Like with anything tied to Steve McQueen the Mare's Leg took on its own iconic status, popping back up in films and television series like Zombieland, Archer, and Westworld. It has even been featured in video games like Call of Duty: Modern Warfare 2, Metal Gear Solid V: The Phantom Pain, and Battlefield 4. The Mare's Leg also made a cameo in the 1987 film Wanted: Dead or Alive, which was promoted as a sequel to the TV series with Rutger Hauer (from Blade Runner) playing Josh Randall's grandson, Nick Randall, an ex-CIA agent turned bounty hunter. 

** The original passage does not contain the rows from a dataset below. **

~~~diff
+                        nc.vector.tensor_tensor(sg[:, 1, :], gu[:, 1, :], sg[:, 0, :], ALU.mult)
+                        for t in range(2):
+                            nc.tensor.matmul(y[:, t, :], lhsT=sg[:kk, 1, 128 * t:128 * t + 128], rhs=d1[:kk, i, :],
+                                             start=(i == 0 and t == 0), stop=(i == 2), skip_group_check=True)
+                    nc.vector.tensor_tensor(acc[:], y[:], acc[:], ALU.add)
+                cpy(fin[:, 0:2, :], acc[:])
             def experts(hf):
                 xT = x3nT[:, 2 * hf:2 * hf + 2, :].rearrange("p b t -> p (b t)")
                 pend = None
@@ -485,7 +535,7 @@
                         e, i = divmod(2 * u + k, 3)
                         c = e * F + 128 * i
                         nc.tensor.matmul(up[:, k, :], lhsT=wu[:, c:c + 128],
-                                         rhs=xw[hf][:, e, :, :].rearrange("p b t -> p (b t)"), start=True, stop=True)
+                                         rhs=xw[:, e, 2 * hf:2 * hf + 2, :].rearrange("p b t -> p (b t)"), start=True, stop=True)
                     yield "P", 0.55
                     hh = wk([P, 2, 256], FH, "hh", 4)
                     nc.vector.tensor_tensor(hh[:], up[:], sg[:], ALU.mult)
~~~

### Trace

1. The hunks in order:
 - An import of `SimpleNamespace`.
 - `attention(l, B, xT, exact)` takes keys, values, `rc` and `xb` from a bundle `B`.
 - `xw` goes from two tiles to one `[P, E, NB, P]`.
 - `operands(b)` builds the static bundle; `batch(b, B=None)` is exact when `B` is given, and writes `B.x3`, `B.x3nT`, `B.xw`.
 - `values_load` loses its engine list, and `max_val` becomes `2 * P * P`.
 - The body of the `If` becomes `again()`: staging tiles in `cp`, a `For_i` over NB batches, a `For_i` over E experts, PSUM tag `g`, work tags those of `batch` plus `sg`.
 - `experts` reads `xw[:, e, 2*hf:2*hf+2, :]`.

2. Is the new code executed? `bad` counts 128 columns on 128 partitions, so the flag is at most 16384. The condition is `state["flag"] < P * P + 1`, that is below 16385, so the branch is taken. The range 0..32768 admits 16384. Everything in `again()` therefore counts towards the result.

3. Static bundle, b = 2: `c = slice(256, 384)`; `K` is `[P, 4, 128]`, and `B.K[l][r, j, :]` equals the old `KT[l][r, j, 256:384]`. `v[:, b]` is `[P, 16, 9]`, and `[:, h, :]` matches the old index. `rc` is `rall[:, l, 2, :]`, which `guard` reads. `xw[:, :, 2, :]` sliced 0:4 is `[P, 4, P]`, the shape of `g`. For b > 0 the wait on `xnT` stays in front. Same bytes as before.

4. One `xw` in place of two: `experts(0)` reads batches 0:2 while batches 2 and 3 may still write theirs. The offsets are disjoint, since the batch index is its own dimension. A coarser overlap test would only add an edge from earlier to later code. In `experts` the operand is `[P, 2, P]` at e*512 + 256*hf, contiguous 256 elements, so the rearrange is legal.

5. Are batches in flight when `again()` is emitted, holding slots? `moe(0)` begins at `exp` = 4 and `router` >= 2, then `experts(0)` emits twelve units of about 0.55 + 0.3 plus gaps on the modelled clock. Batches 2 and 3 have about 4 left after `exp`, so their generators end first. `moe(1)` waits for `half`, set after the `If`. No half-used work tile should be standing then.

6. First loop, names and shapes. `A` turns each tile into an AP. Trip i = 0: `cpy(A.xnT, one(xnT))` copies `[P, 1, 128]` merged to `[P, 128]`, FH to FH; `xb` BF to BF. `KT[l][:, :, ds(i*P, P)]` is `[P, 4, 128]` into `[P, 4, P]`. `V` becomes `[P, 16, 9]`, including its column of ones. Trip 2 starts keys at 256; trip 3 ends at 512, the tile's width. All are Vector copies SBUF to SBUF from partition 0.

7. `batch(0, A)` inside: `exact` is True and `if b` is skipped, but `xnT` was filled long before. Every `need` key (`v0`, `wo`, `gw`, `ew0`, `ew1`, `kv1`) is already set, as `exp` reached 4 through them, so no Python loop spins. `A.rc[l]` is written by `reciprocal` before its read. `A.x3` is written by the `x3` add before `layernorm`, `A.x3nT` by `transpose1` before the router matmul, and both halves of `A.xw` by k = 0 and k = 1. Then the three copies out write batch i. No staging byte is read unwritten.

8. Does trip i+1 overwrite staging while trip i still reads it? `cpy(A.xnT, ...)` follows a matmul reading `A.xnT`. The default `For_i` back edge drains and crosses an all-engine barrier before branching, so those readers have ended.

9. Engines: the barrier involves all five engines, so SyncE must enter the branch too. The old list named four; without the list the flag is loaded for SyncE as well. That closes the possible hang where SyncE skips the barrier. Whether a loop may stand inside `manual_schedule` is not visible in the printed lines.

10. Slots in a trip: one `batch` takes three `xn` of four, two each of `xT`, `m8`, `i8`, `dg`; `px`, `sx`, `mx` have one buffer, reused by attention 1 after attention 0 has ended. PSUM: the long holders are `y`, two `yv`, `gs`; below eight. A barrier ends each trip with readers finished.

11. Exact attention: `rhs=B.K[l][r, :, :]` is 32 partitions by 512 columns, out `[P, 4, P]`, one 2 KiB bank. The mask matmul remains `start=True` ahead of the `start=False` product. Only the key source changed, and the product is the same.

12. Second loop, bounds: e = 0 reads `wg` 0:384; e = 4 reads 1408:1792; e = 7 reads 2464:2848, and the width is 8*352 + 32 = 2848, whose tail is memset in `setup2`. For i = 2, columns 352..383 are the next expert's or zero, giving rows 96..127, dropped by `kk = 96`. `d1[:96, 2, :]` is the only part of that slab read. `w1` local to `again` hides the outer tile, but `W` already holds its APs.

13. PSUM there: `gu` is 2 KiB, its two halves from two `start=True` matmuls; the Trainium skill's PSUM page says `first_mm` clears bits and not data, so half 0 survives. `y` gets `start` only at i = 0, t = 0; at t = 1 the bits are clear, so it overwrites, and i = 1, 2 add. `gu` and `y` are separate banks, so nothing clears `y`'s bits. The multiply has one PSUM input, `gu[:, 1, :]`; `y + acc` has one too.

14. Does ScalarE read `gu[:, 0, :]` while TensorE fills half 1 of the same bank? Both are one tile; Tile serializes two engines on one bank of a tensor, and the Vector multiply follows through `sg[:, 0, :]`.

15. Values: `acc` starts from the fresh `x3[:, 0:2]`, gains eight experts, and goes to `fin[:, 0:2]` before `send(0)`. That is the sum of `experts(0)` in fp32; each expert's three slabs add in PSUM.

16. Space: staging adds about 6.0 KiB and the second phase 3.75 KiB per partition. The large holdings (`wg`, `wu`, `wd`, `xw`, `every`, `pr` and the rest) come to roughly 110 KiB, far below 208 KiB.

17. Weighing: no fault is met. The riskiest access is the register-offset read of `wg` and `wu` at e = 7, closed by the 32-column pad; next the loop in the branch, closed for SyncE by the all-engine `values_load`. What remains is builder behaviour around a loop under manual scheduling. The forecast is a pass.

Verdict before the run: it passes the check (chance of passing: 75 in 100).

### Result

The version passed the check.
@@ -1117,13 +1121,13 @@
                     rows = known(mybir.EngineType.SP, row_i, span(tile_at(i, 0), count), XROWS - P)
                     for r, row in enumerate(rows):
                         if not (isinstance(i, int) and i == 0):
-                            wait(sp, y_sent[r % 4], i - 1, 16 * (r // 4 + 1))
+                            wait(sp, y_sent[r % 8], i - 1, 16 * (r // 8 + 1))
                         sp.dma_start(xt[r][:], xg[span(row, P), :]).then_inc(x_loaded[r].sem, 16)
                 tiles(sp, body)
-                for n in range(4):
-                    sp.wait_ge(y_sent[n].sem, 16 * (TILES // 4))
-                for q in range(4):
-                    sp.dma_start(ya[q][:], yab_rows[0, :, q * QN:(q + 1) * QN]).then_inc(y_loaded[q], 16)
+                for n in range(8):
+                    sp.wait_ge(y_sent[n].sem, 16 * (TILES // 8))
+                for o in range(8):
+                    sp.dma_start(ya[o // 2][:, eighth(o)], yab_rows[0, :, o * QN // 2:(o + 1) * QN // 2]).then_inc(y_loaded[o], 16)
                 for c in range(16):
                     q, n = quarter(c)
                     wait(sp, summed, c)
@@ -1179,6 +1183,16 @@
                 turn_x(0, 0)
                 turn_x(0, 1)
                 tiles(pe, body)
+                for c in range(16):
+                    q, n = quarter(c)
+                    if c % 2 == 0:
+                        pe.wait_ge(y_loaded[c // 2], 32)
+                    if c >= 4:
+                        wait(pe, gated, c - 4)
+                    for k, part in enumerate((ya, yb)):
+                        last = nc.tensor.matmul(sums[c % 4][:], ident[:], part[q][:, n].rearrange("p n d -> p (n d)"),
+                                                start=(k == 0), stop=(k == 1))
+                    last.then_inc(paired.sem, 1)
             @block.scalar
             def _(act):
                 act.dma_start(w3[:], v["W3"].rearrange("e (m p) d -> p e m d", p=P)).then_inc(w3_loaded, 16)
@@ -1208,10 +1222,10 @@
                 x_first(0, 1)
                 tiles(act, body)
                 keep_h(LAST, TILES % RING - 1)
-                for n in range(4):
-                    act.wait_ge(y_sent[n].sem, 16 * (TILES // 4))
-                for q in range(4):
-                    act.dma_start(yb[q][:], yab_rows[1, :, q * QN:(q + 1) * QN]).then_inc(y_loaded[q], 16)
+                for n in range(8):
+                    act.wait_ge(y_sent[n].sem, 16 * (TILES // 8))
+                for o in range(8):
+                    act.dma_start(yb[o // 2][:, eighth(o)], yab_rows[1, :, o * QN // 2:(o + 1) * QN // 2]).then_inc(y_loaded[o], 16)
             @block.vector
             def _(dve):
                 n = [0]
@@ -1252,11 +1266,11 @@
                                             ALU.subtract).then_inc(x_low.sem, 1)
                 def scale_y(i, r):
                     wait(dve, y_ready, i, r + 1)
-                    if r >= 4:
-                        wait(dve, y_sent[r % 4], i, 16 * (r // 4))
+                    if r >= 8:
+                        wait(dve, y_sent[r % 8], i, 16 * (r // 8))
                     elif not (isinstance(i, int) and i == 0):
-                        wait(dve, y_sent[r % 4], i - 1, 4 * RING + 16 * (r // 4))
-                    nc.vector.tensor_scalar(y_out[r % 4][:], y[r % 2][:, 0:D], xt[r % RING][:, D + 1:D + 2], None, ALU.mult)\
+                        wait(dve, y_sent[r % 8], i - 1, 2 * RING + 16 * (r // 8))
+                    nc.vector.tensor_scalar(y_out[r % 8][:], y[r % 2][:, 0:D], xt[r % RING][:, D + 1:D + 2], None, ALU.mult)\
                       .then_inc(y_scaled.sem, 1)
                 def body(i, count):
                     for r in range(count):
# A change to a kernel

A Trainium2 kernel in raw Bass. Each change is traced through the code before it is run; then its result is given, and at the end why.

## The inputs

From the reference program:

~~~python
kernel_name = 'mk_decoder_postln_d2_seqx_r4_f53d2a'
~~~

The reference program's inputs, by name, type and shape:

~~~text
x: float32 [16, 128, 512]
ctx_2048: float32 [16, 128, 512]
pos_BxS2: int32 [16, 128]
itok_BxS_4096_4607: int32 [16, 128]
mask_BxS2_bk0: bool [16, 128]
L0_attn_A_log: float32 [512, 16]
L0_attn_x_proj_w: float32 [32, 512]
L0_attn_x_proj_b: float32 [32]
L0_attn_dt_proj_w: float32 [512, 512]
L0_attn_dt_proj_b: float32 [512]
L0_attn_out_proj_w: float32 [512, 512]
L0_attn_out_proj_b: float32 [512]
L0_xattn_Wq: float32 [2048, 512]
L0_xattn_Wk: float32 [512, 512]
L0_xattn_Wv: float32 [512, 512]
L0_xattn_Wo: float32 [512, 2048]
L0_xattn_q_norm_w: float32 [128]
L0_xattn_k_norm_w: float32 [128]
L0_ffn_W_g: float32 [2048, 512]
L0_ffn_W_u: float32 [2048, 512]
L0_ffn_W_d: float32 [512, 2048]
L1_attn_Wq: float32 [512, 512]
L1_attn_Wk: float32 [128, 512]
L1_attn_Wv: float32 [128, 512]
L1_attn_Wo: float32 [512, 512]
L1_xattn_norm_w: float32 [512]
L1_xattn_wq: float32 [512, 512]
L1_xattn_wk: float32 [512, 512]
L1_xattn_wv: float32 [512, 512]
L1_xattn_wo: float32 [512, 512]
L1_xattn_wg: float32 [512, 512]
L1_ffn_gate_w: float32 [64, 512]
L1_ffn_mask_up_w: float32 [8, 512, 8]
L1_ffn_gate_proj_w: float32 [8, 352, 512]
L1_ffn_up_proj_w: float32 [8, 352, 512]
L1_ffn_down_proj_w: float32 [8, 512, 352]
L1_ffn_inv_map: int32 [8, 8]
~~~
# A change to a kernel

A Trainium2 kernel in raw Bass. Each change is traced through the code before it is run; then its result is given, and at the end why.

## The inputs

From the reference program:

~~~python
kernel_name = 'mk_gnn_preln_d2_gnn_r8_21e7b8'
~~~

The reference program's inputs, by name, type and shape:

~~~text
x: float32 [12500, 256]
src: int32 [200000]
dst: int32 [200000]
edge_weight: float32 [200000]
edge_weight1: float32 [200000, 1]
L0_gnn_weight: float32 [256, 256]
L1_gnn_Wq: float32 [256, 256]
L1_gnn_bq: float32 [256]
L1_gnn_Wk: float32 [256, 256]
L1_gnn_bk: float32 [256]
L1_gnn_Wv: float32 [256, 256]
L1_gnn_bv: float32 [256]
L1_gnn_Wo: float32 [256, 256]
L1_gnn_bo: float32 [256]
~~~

Original Steve McQueen Mare's Leg in the Autry Collection

Of the three original guns, only one is accounted for, it and the original holster made by Andy Anderson in the collection of the Autry National Center of the American West. A second original gun was on display at the old Spaghetti Station Restaurant & Museum from the 1980s until it closed in the early 2000s, but it hasn't been seen since. The third production gun may have remained in the prop-department or been repurposed. It is unclear if any of the original guns were used in other films or television series, but if any of the original Von Dutch guns surfaced for sale, they would likely sell in the high six figures at auction.


Today, if you are wanting to channel a little of Steve McQueen's cool, you can buy a modern version of the Mare's Leg. The team at Henry Rifles makes modern lever-action pistols chambered in different calibers. They sent me out a .357 Magnum centerfire version with the brass receiver, blued barrel, and an American Walnut stock. The leather holster is similar to the one worn by McQueen but features loops for the .357 bullets or pouches for .22 rounds, it also uses a more secure latch system than the original. Like all Henry Rifles, each one is made in the USA and is designed so you can enjoy rapid-fire lever-action repeating shots just like you're a cowboy on TV. 


In addition to the .357 version that I have been shooting, Henry offers a .22 LR, .22 Magnum, .45 Colt, and .44 Magnum. Prices for the .22 versions start at $462.00 with the larger calibers having a list price of $1,024.The leather made in the USA holster adds another $151.95 to your total cost, there are different versions depending on which model you have so make sure you order the right holster. The holster can be set up for wearing on the left or right and can be attached to any 2-inch leather belt.


Now you might be wondering how you can buy what is externally a short version of a rifle, without having to register it as a Short Barreled Rifle (SBR) with the ATF. While you would need a $200 tax stamp and approval from the ATF to covert an existing rifle into an SBR, the Mare's Leg by Henry Rifle is sold as a "lever-action pistol," making it legal in most states. If you live in California, Massachusetts, and New York you are out of luck since state law bans or heavily restricts the sale of the Mare's Leg, thankfully I am in the great state of Texas.


Firing the Mare's Leg is surprisingly less complicated than I thought. For comparison, I brought my full size .357 lever-action rifle and shot them side by side. While shouldering my full-size rifle resulted in a tighter grouping, cheeking the Mare's Leg was surprisingly accurate. Any attempt to shoot it like Steve did on TV was fairly pointless, attempting to one hand, shoot from the hip, and rapid-fire is fun, but if you want to hit anything you better use both hands. Out at the range nearly everyone wanted to check out the Mare's Leg, it is National Shooting Sports Month so I brought an extra box of ammo so anyone who wanted to try a few rounds could check it out. Everyone who fired it loved it and even the most hardened range veteran left with a big smile on his face. While the Mare's Leg is not a gun you really need, it is defiantly one of the most fun guns you can take to the range. I want to thank my friends at Black Cactus Armory in Groesbeck, Texas for helping make this story happen.